Il format “Belve Crime”
“Belve Crime” è la nuova versione dedicata al true crime del programma “Belve”, condotto da Francesca Fagnani. Lo spin-off si concentra sui casi di cronaca nera più noti e controversi d’Italia, adottando uno stile diretto, intenso e privo di filtri. La prima puntata, trasmessa martedì 10 giugno 2025 su Rai 2, ha scelto come protagonista Massimo Bossetti, il muratore di Mapello condannato all’ergastolo per l’omicidio di Yara Gambirasio. L’intervista si svolge tra le mura del carcere di Bollate, in un clima teso, con Bossetti che risponde con fermezza ma anche con un tono di confusione e incredulità.
Il caso Yara Gambirasio
Il delitto che ha sconvolto l’Italia ha per vittima Yara Gambirasio, una ragazzina di 13 anni scomparsa il 26 novembre 2010 a Brembate di Sopra, in provincia di Bergamo. Il suo corpo viene ritrovato dopo tre mesi, il 26 febbraio 2011, in un campo di Chignolo d’Isola. Le indagini ruotano attorno a una traccia biologica misteriosa, chiamata “Ignoto 1”, rilevata su indumenti intimi della vittima. Per anni questo profilo genetico resta senza volto, fino a quando nel giugno del 2014 il DNA nucleare dell’“Ignoto 1” viene identificato con quello di Massimo Bossetti, arrestato e poi condannato all’ergastolo dopo un processo durato anni, con conferme in appello e in Cassazione.
I temi principali dell’intervista
Il cuore dell’intervista si concentra sulla prova genetica, quella che ha deciso il destino di Bossetti. Francesca Fagnani lo mette di fronte all’evidenza: il DNA nucleare rinvenuto sugli slip e sui leggings di Yara coincide con il suo. Bossetti, però, reagisce con incredulità, definendo tutto “assurdo” e “incompreso”. Spiega che non riesce a capire come il suo DNA possa essere finito lì. Viene approfondita la differenza tecnica tra DNA nucleare e DNA mitocondriale: mentre il primo, quello forense, è un’identificazione univoca della persona, il secondo non era stato rilevato nei reperti.
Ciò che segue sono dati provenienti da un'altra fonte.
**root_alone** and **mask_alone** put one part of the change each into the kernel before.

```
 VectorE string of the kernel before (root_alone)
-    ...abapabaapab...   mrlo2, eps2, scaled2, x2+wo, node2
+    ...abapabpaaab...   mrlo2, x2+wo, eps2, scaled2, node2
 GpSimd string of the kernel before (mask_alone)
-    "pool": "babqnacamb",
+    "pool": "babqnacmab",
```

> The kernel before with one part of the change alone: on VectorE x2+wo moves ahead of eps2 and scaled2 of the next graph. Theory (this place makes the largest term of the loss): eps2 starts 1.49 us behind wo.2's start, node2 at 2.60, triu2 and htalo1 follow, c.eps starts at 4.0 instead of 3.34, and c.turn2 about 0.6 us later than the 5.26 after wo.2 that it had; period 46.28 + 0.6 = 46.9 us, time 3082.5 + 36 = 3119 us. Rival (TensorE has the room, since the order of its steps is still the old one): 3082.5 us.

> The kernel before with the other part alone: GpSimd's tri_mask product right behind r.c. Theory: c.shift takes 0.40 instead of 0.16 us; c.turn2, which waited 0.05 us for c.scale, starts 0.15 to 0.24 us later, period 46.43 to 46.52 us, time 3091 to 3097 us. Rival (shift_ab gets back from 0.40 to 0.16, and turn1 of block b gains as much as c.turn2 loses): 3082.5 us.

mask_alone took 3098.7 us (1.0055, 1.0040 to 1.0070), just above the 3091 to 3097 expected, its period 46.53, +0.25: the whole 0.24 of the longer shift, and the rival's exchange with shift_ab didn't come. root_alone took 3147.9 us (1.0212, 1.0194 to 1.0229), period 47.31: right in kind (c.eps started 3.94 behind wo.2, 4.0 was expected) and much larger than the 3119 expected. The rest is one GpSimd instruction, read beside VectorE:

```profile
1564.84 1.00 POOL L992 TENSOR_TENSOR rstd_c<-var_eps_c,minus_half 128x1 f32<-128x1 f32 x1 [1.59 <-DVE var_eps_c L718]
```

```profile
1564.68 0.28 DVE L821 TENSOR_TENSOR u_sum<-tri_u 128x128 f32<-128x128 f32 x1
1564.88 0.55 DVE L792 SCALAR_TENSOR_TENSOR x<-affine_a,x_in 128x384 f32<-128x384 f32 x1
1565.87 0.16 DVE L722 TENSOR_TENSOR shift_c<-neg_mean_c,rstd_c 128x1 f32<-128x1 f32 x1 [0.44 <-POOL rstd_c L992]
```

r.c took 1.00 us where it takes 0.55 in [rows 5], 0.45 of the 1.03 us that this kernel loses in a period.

Questa mancanza rappresenta una discrepanza che Bossetti porta avanti come elemento centrale della sua difesa.
Quando Fagnani lo incalza sulla domanda più cruciale – come il suo DNA sia finito sugli indumenti della vittima – Bossetti si limita a ripetere la sua perplessità, sottolineando di non avere risposta. La conversazione tocca così il cuore del mistero che avvolge il caso, con il condannato che rivendica la propria innocenza di fronte a una prova genetica che per lui appare inspiegabile.
Le argomentazioni difensive
Nel corso degli anni, la difesa di Bossetti ha più volte contestato la validità e la correttezza dell’uso della prova del DNA. Tra i punti fondamentali della strategia difensiva c’è la presunta incongruenza tra il DNA nucleare, che identifica con certezza un individuo, e il mancato riscontro del DNA mitocondriale, che secondo i difensori sarebbe un’anomalia significativa. Viene inoltre sollevata l’ipotesi di contaminazioni o trasferimenti accidentali del materiale genetico, forse avvenuti durante le indagini o con strumenti da lavoro, anche se queste tesi non sono state accolte dalla giustizia.
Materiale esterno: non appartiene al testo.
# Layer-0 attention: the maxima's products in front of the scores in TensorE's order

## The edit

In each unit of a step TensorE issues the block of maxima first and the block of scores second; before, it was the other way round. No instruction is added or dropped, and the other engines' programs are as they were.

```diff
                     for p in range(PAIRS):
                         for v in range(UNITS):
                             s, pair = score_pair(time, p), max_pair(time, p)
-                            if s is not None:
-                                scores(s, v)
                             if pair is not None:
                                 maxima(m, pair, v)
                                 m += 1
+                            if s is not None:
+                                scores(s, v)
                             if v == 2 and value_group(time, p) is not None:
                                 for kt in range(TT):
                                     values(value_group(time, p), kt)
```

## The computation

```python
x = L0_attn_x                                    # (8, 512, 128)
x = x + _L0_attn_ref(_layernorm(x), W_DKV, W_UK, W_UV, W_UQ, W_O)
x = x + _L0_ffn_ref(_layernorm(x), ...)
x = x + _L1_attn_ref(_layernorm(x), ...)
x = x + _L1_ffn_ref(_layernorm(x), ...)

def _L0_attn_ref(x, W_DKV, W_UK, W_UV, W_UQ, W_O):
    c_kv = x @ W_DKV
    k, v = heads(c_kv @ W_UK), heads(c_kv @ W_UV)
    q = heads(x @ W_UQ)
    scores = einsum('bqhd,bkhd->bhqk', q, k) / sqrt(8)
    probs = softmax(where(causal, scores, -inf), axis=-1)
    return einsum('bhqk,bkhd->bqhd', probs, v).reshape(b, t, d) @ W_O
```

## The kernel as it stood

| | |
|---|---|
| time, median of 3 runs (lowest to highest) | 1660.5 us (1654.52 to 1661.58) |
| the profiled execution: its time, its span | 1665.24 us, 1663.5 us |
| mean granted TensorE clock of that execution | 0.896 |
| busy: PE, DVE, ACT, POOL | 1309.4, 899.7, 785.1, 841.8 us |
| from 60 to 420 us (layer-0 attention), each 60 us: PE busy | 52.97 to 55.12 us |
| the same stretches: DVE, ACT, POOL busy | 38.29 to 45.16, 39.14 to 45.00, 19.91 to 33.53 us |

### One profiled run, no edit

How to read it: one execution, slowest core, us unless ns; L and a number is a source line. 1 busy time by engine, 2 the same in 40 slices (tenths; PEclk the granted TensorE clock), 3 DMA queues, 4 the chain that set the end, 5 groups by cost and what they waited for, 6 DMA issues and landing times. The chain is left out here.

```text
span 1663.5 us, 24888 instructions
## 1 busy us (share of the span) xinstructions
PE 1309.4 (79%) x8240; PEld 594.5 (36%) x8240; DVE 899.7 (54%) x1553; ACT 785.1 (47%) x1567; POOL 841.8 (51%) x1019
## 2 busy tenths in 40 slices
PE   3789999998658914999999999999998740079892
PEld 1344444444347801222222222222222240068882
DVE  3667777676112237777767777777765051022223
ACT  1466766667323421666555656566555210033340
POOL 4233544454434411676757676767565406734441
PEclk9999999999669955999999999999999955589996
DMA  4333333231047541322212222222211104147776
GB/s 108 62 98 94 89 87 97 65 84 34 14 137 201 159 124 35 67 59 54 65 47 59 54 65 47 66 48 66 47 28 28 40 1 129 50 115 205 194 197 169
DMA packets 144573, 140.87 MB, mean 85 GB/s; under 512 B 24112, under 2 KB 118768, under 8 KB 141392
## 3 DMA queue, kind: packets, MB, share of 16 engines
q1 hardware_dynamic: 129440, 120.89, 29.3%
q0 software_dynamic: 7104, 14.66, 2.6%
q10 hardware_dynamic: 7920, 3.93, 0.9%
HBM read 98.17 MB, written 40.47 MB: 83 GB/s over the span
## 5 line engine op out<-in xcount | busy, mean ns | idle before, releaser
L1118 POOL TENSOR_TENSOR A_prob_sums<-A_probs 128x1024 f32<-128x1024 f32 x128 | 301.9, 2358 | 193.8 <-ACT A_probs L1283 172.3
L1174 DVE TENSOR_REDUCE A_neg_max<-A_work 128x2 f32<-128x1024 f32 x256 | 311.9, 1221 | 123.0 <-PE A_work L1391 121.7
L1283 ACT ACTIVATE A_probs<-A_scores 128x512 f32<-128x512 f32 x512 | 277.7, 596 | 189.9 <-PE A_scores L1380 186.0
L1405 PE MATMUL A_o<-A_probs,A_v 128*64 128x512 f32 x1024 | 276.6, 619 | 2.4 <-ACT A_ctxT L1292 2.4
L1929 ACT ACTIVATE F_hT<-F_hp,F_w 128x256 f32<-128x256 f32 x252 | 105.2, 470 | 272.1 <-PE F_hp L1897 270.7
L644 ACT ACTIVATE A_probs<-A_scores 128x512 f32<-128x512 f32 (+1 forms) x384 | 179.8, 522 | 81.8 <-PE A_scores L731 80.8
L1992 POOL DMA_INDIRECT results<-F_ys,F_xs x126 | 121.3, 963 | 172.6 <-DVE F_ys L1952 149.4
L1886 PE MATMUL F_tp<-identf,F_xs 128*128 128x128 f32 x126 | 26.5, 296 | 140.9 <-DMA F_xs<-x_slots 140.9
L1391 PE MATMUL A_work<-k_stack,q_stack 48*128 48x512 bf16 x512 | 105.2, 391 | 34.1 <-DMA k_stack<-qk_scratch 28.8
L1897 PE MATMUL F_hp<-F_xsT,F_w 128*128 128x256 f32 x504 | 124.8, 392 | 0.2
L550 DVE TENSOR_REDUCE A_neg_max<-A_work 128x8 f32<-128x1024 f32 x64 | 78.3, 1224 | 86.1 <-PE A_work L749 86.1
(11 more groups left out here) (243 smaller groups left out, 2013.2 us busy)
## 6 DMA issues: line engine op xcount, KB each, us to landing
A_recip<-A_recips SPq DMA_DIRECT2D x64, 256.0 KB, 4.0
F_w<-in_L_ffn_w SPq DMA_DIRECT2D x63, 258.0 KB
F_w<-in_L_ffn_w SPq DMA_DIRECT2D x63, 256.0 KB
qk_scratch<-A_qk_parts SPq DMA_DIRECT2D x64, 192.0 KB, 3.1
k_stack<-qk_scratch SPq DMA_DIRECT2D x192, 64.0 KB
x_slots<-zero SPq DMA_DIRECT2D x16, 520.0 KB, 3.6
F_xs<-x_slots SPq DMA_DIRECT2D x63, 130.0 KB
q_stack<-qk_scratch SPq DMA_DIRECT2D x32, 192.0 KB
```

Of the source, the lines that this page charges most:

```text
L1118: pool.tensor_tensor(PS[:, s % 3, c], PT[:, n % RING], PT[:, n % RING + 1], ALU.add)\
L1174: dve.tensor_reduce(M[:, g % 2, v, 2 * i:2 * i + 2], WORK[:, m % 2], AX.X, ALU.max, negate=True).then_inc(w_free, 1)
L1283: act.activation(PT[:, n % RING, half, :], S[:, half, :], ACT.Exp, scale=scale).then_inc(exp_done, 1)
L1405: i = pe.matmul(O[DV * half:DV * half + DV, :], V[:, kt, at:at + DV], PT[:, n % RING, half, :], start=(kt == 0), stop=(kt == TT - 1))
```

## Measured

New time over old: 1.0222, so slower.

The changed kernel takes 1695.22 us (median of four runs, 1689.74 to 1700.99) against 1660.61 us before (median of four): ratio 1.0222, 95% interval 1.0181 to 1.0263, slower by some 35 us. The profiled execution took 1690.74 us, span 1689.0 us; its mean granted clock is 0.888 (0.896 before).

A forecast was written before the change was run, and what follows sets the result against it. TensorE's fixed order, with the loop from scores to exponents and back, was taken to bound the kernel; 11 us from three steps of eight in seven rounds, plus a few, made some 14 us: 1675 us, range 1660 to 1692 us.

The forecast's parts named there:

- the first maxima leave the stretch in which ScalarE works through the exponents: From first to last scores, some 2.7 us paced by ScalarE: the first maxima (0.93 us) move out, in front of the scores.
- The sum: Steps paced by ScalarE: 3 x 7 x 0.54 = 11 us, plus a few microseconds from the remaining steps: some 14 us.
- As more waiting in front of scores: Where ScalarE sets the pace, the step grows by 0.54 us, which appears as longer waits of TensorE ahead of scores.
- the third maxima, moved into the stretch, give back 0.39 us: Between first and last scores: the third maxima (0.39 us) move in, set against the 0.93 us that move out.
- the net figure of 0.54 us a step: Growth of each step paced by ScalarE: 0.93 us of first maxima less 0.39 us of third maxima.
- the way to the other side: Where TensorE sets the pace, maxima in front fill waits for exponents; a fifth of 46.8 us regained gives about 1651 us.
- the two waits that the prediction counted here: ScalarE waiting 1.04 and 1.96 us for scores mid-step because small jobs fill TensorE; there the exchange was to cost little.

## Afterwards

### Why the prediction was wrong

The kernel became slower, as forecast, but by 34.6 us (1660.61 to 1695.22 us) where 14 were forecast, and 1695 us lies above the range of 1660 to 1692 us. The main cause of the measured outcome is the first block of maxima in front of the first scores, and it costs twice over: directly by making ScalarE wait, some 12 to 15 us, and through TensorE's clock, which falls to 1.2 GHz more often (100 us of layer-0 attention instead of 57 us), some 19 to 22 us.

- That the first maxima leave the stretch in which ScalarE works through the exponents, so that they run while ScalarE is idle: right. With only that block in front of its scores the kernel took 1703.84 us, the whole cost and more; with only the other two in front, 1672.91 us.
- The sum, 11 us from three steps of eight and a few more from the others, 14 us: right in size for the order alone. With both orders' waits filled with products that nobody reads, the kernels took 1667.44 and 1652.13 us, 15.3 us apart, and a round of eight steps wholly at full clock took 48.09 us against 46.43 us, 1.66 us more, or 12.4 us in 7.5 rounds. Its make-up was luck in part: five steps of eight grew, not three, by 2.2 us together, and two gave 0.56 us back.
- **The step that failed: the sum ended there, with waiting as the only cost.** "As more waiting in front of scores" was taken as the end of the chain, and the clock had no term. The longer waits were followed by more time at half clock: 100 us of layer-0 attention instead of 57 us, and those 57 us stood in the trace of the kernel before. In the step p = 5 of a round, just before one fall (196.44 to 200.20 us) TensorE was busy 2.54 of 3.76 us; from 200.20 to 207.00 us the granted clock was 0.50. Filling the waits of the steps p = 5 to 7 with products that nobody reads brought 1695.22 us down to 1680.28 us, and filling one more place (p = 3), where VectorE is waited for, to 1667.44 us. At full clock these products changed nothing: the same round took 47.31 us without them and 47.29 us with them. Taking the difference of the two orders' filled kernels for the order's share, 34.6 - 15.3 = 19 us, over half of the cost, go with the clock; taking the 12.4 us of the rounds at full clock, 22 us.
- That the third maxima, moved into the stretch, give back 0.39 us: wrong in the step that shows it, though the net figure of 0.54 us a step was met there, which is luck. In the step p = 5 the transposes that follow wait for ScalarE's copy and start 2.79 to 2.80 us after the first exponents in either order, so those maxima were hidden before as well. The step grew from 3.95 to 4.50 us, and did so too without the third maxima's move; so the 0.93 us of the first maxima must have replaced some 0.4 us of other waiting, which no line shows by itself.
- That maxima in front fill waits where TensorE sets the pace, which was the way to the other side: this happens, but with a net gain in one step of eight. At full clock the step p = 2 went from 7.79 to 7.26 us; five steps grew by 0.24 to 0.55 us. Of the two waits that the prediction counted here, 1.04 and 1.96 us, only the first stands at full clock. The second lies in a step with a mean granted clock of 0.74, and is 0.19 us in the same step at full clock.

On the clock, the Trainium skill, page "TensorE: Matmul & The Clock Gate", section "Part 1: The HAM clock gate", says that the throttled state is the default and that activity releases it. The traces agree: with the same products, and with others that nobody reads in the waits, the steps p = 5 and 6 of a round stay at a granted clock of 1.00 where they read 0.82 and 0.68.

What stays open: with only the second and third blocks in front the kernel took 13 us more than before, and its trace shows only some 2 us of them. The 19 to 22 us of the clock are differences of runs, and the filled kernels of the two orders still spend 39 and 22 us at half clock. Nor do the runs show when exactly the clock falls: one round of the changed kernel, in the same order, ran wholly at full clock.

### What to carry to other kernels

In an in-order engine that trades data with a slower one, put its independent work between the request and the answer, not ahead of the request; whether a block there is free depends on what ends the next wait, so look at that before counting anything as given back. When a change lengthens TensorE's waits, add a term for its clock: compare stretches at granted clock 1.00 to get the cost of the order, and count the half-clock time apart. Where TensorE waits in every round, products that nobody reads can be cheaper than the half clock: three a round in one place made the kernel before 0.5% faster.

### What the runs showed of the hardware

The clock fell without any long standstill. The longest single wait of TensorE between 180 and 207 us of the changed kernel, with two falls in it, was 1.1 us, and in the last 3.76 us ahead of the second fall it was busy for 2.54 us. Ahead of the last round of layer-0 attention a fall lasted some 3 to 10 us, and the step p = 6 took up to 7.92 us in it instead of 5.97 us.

Un altro elemento discusso è la modalità di raccolta e conservazione dei reperti, ritenuta dalla difesa non del tutto affidabile, con un quadro che avrebbe impedito una verifica completa e trasparente delle tracce genetiche. Tuttavia, la Corte ha ritenuto queste critiche insufficienti a mettere in discussione la sentenza.
La forza della prova genetica
Per la giustizia italiana, il DNA nucleare rappresenta una prova schiacciante. Secondo le sentenze, il profilo genetico trovato sugli indumenti di Yara è univoco e la probabilità di errore è praticamente nulla. I giudici hanno calcolato che per trovare un altro individuo con lo stesso profilo genetico servirebbero probabilità astronomiche, tanto da richiedere un numero di universi paralleli molte volte superiore a quello esistente. Questo dato scientifico è stato alla base della condanna definitiva di Bossetti, che resta l’unico imputato per l’omicidio della giovane.
Altri protagonisti della puntata
“Belve Crime” non si limita a Bossetti. La puntata include anche altre testimonianze di figure importanti della cronaca nera italiana, come Eva Mikula, ex compagna di Fabio Savi, noto per la banda della Uno Bianca, Tamara Ianni, collaboratrice di giustizia nel caso clan Spada, e Mario Maccione, ex membro delle Bestie di Satana ora pentito. Questi interventi arricchiscono il racconto, inserendo il caso di Bossetti in un quadro più ampio di crimini e giustizia.